With the EU Artificial Intelligence Act having entered into force on 1 August 2024 and full application commencing in August 2026, European and globally exposed organisations face a compressed window to restructure their AI governance frameworks. For boards and executive teams, this is no longer a horizon risk — it is an active compliance obligation requiring cross-functional coordination across legal, technology, and enterprise risk management functions.
A Dual Regulatory Burden: Where the EU AI Act Meets GDPR
The most operationally significant challenge for organisations is not the AI Act in isolation, but its direct intersection with the General Data Protection Regulation (GDPR). High-risk AI systems that process personal data — including recruitment tools, credit scoring models, and large language models used in customer-facing applications — must now satisfy obligations under both regimes simultaneously.
The AI Act mandates enhanced requirements for data governance, transparency, and human oversight for high-risk systems, while simultaneously requiring providers to implement bias detection and correction mechanisms in large language models. These requirements layer directly onto GDPR’s existing obligations around lawful processing, data minimisation, and automated decision-making under Article 22. The European Data Protection Board’s launch of the Coordinated Enforcement Framework (CEF) 2026 signals that regulators intend to treat these frameworks as complementary, not separate — and enforcement will reflect that integration.
The Ireland Data Protection Commission’s €405 million fine against Meta Platforms Ireland for failures in protecting children’s data on Instagram serves as a material reference point. It illustrates both the scale of exposure and the regulator’s willingness to pursue structural failures in data governance — precisely the category of risk that poorly governed AI systems introduce at scale.
Transatlantic Data Flows and the AI Supply Chain
For multinational organisations, the EU–US Data Privacy Framework adequacy decision provides meaningful relief for transatlantic personal data transfers to certified US entities following the uncertainty created by the Schrems II ruling. However, this adequacy decision does not resolve the AI-specific compliance obligations that arise when US-developed or US-hosted AI systems process European personal data.
Organisations must now conduct a rigorous audit of their AI supply chains — including third-party model providers, cloud infrastructure, and API-dependent services — to determine whether each component meets the AI Act’s conformity requirements and GDPR’s data transfer safeguards. This is particularly relevant for enterprises that have rapidly deployed generative AI tools without corresponding governance structures.
The emerging Digital Omnibus proposal adds further complexity by introducing material GDPR updates, including exempting approximately 60% of low-risk processing purposes from consent requirements and mandating that controllers respect browser-based privacy signals such as Global Privacy Control. For organisations operating consent management platforms, this will require technical reconfiguration and updated legal bases across digital properties.
Implications for Corporate Governance and Enterprise Risk Management
The convergence of these regulatory developments has direct implications for corporate governance structures and board-level oversight responsibilities. Key actions for decision-makers include:
- AI risk classification: Conduct a formal inventory of AI systems in use and classify each against the AI Act’s risk tiers. High-risk designations trigger mandatory conformity assessments, technical documentation, and human oversight mechanisms before August 2026.
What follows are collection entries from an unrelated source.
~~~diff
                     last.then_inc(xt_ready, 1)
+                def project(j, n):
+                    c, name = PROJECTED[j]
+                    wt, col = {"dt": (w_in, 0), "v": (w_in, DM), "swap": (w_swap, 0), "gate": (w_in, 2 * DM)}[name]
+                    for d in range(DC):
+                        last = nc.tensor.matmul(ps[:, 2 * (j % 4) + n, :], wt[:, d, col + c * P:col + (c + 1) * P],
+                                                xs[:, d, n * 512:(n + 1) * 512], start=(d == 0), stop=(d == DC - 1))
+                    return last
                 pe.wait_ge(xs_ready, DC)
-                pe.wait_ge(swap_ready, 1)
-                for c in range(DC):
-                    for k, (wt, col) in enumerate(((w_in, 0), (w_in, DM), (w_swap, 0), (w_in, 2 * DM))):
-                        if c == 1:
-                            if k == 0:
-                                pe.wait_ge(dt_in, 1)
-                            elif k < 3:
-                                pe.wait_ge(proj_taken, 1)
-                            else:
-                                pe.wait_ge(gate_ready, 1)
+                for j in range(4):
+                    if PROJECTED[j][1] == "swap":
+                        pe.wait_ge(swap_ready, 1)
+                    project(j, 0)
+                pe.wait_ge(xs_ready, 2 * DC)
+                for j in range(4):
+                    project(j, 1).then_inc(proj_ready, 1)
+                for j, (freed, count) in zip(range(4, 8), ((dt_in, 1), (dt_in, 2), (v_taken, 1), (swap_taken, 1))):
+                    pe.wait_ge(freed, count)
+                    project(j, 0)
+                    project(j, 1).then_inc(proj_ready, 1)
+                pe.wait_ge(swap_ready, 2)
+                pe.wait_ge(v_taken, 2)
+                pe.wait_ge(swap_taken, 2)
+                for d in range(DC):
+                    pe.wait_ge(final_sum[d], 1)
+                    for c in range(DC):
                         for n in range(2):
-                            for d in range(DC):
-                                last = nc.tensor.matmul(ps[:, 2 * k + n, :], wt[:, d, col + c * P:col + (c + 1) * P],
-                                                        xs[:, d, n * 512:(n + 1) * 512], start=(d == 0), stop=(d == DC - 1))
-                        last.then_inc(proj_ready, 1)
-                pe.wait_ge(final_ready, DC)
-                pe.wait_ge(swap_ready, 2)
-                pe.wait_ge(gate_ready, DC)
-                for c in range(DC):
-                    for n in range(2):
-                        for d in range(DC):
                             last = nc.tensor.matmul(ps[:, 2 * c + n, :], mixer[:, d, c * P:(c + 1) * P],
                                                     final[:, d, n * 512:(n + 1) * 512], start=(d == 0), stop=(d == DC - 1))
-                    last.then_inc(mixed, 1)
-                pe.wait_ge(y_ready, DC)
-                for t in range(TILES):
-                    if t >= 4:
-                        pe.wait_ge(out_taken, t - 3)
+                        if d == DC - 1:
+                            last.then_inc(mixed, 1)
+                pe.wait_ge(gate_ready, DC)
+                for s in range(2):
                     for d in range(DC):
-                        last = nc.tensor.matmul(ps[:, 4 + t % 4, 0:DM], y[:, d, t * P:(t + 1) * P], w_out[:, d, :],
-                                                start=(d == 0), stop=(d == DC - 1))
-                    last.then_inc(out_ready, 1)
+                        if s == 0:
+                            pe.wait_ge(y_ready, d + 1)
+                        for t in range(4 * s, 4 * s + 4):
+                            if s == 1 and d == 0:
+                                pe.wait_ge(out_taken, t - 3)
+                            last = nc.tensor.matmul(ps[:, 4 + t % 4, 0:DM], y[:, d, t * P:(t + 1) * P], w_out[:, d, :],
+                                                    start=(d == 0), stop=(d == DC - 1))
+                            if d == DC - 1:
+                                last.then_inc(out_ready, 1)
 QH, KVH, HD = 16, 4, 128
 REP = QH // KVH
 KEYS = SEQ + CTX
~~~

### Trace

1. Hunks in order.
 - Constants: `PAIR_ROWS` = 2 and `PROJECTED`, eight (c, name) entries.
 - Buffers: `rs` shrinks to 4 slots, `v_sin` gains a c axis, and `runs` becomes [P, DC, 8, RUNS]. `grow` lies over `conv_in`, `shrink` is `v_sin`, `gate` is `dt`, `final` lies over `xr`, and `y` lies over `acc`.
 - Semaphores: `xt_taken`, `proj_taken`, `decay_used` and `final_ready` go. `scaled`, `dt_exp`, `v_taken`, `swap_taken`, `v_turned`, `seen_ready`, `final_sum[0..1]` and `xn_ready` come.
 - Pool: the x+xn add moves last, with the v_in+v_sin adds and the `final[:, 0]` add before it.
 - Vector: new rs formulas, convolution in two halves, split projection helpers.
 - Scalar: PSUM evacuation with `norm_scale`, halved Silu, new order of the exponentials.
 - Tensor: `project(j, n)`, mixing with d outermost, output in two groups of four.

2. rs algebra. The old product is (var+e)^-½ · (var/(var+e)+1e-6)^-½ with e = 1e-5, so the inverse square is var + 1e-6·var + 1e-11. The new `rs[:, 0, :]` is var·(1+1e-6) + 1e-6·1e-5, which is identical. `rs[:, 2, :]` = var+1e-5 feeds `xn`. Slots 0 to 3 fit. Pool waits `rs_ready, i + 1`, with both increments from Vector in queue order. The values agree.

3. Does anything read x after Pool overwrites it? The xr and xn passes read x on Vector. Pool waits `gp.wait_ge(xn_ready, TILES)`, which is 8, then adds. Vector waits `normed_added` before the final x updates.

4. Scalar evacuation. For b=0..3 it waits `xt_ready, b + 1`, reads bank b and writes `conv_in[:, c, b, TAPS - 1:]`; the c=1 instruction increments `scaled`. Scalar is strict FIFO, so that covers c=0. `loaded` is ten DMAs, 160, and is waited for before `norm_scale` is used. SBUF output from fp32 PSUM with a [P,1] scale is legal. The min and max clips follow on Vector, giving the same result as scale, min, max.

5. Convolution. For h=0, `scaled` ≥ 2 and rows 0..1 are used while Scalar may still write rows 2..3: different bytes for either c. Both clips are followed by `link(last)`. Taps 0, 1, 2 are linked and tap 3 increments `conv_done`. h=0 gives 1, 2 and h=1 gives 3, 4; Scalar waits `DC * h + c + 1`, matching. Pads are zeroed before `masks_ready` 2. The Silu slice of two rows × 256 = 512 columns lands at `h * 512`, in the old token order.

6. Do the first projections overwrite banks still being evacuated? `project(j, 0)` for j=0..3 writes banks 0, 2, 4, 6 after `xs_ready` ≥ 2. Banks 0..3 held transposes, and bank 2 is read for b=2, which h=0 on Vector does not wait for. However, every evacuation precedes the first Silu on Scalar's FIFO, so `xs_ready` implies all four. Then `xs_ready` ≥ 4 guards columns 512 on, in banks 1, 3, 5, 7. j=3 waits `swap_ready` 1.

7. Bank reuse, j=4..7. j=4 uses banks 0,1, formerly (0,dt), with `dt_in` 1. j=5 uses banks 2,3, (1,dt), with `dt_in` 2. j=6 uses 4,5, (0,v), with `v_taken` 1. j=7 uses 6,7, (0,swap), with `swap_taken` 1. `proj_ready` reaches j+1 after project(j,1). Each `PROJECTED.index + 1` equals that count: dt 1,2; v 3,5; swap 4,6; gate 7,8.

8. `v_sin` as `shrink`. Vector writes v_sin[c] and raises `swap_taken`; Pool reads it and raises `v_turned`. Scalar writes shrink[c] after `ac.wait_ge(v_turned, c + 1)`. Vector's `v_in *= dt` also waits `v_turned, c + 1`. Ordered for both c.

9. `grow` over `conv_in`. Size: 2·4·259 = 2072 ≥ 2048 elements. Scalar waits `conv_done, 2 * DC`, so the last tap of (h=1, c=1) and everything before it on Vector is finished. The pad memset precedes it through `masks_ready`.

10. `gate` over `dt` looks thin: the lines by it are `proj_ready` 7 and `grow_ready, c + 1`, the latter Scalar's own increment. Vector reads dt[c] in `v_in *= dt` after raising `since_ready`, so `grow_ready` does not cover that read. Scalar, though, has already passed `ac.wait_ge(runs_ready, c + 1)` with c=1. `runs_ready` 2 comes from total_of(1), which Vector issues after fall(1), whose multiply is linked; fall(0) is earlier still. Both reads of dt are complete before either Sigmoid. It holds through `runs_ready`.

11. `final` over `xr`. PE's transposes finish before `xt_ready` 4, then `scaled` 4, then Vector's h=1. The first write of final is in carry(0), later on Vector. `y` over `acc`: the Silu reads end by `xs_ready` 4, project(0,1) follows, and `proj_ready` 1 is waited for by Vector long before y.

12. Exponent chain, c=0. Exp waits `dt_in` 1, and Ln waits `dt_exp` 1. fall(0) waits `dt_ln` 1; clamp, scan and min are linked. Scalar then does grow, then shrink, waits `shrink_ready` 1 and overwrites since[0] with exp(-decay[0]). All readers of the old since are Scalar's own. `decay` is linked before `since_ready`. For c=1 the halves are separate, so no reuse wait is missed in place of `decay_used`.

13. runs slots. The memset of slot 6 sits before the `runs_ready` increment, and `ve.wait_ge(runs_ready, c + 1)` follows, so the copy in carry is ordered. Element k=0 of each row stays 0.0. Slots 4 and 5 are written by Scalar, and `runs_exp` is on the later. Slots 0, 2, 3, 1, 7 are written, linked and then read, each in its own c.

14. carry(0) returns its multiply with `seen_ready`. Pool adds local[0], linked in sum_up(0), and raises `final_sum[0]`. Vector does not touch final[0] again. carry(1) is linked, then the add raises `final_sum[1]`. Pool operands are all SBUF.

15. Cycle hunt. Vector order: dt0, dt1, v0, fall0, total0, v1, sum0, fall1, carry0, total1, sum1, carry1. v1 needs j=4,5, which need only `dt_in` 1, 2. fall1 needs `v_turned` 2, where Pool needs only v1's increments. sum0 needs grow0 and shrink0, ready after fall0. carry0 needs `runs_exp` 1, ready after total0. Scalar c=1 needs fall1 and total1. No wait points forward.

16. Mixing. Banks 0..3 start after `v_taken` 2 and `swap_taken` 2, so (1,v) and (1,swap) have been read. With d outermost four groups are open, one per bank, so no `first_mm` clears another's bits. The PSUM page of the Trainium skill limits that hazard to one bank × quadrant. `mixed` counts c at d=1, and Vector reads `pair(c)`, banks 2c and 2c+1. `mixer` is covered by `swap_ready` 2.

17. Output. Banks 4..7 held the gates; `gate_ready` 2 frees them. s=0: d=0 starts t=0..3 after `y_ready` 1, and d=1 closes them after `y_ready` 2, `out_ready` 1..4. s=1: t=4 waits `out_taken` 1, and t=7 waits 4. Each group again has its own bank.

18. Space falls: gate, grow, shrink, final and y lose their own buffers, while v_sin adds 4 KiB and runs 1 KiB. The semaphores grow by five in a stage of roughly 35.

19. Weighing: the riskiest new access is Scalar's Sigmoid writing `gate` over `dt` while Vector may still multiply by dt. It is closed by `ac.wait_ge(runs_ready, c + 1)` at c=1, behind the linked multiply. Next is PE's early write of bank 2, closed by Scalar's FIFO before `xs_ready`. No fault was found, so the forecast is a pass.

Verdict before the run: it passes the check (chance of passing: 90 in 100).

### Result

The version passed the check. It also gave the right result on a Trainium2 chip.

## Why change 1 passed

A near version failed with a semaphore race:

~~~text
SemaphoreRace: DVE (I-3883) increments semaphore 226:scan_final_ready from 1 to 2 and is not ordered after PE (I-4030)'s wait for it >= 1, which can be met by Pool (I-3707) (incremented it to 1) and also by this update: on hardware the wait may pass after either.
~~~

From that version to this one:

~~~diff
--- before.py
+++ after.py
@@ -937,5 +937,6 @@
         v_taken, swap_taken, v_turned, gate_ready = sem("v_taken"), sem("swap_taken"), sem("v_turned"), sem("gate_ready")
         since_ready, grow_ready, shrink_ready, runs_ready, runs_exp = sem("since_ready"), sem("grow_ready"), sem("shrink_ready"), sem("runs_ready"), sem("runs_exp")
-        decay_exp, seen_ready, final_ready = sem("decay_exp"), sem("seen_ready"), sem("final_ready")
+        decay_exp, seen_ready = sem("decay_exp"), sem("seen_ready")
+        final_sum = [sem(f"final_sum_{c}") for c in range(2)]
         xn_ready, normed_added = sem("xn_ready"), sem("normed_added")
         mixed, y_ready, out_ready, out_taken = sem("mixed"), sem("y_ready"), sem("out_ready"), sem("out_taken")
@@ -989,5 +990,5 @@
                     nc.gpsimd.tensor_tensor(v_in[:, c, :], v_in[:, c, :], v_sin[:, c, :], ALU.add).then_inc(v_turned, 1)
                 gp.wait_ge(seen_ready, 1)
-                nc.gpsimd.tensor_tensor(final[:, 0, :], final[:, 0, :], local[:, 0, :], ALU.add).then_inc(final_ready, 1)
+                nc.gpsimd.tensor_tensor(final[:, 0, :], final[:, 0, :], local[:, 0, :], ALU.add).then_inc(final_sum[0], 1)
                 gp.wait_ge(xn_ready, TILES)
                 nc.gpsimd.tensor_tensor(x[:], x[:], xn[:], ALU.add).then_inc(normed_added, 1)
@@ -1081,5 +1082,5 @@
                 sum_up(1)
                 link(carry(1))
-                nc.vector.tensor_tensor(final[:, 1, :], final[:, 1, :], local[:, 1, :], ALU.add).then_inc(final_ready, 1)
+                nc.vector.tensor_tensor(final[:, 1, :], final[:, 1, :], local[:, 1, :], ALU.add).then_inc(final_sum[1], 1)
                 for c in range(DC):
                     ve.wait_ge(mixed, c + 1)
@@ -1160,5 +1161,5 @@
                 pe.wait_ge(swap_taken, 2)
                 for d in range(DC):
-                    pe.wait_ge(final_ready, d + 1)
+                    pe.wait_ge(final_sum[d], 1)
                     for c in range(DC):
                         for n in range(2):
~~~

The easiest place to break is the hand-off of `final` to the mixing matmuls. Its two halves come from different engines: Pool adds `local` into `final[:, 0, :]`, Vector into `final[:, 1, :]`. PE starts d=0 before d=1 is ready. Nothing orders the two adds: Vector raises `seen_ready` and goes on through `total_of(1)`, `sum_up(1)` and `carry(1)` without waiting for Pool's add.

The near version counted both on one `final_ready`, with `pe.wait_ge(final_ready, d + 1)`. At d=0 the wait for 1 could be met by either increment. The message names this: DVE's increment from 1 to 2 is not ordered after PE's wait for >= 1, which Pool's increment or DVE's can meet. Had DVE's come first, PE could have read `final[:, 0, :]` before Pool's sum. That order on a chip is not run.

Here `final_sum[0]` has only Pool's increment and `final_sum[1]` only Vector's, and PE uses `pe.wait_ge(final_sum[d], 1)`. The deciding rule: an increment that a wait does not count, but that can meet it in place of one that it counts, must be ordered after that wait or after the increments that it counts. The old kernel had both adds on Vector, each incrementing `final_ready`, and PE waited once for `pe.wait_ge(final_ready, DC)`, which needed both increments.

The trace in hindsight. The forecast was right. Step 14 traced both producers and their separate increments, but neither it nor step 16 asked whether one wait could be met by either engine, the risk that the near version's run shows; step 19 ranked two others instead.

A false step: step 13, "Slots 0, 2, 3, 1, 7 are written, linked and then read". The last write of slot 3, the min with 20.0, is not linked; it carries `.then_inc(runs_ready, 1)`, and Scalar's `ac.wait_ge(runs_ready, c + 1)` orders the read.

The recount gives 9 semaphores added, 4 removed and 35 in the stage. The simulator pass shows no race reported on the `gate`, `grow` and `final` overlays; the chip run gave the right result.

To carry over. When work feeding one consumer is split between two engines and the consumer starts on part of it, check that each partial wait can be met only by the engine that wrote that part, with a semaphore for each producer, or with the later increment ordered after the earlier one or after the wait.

- Integrated compliance architecture: Establish a unified governance function — or formal coordination protocol — between Data Protection Officers, Chief AI Officers, and General Counsel to manage the GDPR-AI Act interface without duplicative or conflicting controls.
- Third-party due diligence: Embed AI Act and GDPR compliance requirements into vendor contracts and M&A due diligence frameworks. Target companies with material AI deployments now carry regulatory contingent liabilities that must be quantified at deal stage.
- Consent infrastructure review: Anticipate the Digital Omnibus changes by auditing existing consent management platforms against the forthcoming browser-signal requirements and reduced consent scope.
- Board reporting: Integrate AI regulatory compliance into existing ESG reporting and enterprise risk management dashboards. Regulators and institutional investors increasingly expect board-level accountability for AI governance.
Key Takeaway
The August 2026 full application date for the EU AI Act is not a distant deadline — it is an active project timeline. Organisations that treat AI governance as a standalone technical matter, rather than an integrated component of their regulatory compliance and corporate governance frameworks, risk both enforcement exposure and competitive disadvantage. The regulatory architecture is now clear. The strategic imperative is execution.